- **What you need to do**:
Start with the first line of the records below. Output each line exactly, ending with the one that contains "SSQ[:, l], EPS_L2, None, ALU.add).then_inc(sse_sb[l], 1)".
Content starts
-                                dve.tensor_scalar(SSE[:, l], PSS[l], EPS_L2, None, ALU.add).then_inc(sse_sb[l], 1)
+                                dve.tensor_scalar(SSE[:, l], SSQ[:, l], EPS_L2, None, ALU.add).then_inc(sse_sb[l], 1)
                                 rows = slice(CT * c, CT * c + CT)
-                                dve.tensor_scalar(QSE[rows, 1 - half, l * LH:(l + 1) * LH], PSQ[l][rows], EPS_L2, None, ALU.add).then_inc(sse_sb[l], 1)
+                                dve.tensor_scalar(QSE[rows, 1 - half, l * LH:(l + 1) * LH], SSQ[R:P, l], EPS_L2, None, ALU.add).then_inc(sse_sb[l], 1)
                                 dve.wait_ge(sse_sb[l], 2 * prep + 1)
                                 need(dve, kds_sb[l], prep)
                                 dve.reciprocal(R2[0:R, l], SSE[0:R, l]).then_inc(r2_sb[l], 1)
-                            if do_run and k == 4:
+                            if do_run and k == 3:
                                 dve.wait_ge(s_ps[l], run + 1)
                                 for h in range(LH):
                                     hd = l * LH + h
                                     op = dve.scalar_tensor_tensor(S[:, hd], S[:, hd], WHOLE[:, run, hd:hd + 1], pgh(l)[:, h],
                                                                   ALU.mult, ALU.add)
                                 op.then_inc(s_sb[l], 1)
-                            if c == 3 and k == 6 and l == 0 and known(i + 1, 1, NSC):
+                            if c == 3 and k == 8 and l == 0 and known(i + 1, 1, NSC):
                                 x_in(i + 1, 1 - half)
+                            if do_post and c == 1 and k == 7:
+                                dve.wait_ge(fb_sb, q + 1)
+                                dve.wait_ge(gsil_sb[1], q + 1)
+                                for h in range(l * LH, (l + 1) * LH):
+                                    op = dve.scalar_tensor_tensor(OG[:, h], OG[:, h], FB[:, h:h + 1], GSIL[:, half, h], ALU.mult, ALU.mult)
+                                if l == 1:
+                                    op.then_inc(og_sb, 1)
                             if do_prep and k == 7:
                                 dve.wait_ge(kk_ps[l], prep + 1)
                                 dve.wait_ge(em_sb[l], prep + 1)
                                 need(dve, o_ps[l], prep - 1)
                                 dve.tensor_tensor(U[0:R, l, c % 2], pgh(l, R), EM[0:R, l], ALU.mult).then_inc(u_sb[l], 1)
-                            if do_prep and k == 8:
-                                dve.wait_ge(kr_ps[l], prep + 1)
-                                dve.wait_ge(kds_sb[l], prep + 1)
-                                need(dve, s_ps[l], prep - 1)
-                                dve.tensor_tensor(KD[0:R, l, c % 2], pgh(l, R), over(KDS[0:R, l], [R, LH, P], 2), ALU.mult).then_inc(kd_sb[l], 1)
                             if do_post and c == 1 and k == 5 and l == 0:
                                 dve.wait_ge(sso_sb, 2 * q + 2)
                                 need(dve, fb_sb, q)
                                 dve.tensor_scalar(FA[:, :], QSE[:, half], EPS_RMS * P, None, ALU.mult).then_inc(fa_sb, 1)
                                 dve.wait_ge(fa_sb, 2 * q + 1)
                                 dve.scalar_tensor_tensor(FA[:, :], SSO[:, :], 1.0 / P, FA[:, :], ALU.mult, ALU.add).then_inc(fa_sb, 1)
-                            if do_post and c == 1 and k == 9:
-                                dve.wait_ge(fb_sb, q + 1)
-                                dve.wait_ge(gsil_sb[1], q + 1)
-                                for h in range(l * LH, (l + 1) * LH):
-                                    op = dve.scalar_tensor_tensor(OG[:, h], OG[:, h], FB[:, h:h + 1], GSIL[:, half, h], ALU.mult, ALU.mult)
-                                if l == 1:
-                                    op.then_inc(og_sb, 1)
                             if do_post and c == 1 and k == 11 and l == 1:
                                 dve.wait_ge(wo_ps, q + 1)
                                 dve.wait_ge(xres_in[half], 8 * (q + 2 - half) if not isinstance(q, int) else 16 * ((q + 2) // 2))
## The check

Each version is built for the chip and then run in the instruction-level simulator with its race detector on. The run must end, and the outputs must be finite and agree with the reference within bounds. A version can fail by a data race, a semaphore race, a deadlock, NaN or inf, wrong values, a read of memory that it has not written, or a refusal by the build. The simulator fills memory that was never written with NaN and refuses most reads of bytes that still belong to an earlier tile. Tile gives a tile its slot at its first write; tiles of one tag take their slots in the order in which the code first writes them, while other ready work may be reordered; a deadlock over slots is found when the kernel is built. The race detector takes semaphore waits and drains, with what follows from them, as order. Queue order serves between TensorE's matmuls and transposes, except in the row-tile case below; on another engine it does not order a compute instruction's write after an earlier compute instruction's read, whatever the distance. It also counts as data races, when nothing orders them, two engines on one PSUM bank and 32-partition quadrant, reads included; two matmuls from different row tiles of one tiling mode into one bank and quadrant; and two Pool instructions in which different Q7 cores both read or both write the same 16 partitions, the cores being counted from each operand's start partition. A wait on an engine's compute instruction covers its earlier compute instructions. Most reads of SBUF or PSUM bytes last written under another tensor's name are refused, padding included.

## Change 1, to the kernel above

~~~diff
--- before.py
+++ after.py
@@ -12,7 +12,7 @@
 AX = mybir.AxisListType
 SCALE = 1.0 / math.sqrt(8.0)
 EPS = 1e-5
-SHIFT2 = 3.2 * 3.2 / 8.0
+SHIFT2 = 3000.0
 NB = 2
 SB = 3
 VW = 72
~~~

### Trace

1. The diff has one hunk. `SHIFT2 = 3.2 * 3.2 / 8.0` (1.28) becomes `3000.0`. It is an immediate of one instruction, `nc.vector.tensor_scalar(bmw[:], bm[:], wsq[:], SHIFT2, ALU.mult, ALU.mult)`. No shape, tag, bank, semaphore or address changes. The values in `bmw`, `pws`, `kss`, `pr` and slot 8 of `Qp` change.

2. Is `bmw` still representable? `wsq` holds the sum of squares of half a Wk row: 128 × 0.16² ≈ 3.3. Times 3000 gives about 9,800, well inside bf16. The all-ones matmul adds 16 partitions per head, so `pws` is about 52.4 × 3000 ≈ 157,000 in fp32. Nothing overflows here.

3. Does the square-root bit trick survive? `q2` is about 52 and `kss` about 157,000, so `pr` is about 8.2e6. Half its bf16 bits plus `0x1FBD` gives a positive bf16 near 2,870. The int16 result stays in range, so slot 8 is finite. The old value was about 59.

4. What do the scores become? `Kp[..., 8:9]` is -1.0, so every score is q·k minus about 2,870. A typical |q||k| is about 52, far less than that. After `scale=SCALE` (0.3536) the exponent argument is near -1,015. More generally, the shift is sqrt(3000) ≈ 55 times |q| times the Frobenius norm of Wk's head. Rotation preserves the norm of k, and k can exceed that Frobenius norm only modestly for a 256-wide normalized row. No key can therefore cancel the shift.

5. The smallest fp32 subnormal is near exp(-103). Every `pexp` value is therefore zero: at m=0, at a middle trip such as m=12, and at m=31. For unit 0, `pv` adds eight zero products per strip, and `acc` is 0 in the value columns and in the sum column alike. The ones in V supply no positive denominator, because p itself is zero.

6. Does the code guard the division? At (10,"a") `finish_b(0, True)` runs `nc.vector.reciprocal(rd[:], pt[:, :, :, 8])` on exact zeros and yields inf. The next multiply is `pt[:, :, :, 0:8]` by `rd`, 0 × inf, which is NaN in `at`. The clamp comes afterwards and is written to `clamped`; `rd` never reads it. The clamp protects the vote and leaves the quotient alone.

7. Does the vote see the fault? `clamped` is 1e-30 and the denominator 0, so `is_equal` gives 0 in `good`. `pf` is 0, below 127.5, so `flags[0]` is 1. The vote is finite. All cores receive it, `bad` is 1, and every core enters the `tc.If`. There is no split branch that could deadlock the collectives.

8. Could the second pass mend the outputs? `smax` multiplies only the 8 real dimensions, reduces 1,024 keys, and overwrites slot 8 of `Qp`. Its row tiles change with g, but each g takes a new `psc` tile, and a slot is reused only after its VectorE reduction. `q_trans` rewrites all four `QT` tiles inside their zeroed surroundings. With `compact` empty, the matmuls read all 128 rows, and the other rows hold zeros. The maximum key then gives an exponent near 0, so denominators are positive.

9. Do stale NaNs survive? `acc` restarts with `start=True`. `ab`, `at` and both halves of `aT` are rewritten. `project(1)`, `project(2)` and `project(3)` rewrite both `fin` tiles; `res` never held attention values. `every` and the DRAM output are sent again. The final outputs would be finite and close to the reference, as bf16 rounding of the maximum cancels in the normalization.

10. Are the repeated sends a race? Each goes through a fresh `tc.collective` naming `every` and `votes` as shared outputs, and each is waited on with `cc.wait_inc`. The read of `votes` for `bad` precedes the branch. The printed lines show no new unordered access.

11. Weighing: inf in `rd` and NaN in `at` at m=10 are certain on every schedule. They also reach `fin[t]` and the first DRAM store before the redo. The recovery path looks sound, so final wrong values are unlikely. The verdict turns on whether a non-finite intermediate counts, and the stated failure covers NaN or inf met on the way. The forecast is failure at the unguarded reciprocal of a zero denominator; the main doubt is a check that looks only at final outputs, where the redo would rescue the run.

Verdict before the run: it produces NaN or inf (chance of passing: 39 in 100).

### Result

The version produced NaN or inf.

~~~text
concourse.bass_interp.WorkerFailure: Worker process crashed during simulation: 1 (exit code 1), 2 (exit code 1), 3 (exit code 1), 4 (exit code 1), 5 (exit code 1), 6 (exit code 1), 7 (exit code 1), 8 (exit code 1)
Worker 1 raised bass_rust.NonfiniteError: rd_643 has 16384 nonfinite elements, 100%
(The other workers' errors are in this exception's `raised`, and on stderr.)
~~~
Content ends
- **Written response**:
-                                dve.tensor_scalar(SSE[:, l], PSS[l], EPS_L2, None, ALU.add).then_inc(sse_sb[l], 1)
+                                dve.tensor_scalar(SSE[:, l], SSQ[:, l], EPS_L2, None, ALU.add).then_inc(sse_sb[l], 1)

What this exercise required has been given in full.